Na segunda tivemos uma bela homenagem a Bruno Tolentino aqui no Rio, na livraria DaConde. Para quem não pôde ir, eis-me aí recitando o que recitei naquela noite.

Pedro lendo Bruno Tolentino

Leitura de “E lhe cantei então este acalanto”: 3m04s

[audio:acalanto.mp3]

Endechas a Bárbara escrava

Luís de Camões

Aquela cativa
que me tem cativo,
porque nela vivo
já não quer que viva.
Eu nunca vi rosa
em suaves molhos,
que para meus olhos
fosse mais fermosa.

Nem no campo flores,
nem no céu estrelas
me parecem belas
como os meus amores.
Rosto singular,
olhos sossegados,
pretos e cansados,
mas não de matar.

Uma graça viva,
que neles lhe mora,
para ser senhora
de quem é cativa.
Pretos os cabelos,
onde o povo vão
perde opinião
que os louros são belos.

Pretidão de Amor,
tão doce a figura,
que a neve lhe jura
que trocara a cor.
Leda mansidão,
que o siso acompanha;
bem parece estranha,
mas bárbara não.

Presença serena
que a tormenta amansa;
nela, enfim, descansa
toda a minha pena.
Esta é a cativa
que me tem cativo;
e, pois nela vivo,
é força que viva.

Leitura e comentário: 2m16s
[audio:endechas.mp3]

Obra completa de Camões

Uma das coisas que mais gosto neste poema de Camões é como ele parece que poderia ter sido escrito hoje. Nas duas edições que tenho dele, a da Imprensa Nacional-Casa da Moeda, e na antologia preparada pelo professor Massaud Moisés, apenas uma palavra aparece grafada à moda quinhentista: “fermosa” no lugar de “formosa”. Normalmente também esperaríamos ver “pera” no lugar de “para”, mas não disputarei com estes editores. E não me incomodaria, para falar a verdade, a modernização de “fermosa”.

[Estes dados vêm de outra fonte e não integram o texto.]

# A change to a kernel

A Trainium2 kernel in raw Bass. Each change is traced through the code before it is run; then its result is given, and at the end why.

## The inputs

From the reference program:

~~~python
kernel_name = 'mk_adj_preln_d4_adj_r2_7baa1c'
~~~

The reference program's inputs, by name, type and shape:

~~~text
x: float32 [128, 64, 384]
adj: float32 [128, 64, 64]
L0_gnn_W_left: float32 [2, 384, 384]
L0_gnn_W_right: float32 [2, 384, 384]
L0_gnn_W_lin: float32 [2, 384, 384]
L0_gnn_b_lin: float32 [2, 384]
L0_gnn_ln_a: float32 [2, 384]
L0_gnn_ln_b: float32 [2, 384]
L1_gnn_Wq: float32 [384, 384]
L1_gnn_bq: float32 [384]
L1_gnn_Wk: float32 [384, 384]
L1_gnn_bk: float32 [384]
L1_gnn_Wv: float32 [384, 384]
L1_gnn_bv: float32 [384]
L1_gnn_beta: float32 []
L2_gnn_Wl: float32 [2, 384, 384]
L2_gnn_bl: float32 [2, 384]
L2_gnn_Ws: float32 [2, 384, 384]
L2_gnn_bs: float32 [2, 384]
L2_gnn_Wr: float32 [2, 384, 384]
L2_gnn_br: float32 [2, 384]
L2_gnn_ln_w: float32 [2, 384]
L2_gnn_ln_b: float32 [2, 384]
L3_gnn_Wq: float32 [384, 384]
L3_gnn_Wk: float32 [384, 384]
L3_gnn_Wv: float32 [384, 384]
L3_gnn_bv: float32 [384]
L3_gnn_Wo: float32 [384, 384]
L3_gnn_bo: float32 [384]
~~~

Claro, há construções que dificilmente produziríamos. Ninguém soltaria um “neles lhe mora”; bastaria “neles mora”. Também ninguém “perde opinião”. A palavra “siso” só parece subsistir na expressão “muito riso é sinal de pouco siso”, e acho que só a conheço porque uma professora na escola – e lá se vão quase 20 anos – a usava com freqüência. Mas expressões como “Pretidão de Amor”, vindas de um português na Índia no século XVI, humilham o nosso modernismo nativista, e a brincadeira que vem logo depois com a neve, sendo também pura metalinguagem, repisa o projeto de criação de sensibilidade autóctone. Não era preciso inventar nada. Bastava voltar a Camões. Sempre basta voltar a Camões. E mesmo o Pe. Baltazar Estaço, já citado aqui, reclamava do modelo petrarquista da mulher loura de olhos verdes, a única a aparecer nos poemas:

Que enfadonha certeza é celebrardes,
os poetas profanos, olhos belos,
e mais que sejam brancos, ou amarelos
sempre verdes formosos os pintardes.

Que velhice tão certa nomeardes
por fino ouro quaisquer negros cabelos,
e se os raios de sol ousaram vê-los,
cos raios do sol os comparardes.

Os portugueses sempre foram misturados, nunca foram suecos, e por isso já reclamavam desde aquela época contra a uniformidade etnocêntrica da musa a ser cantada; ou, melhor dizendo, o Pe. Estaço já reclamava e Camões já resolvia o problema.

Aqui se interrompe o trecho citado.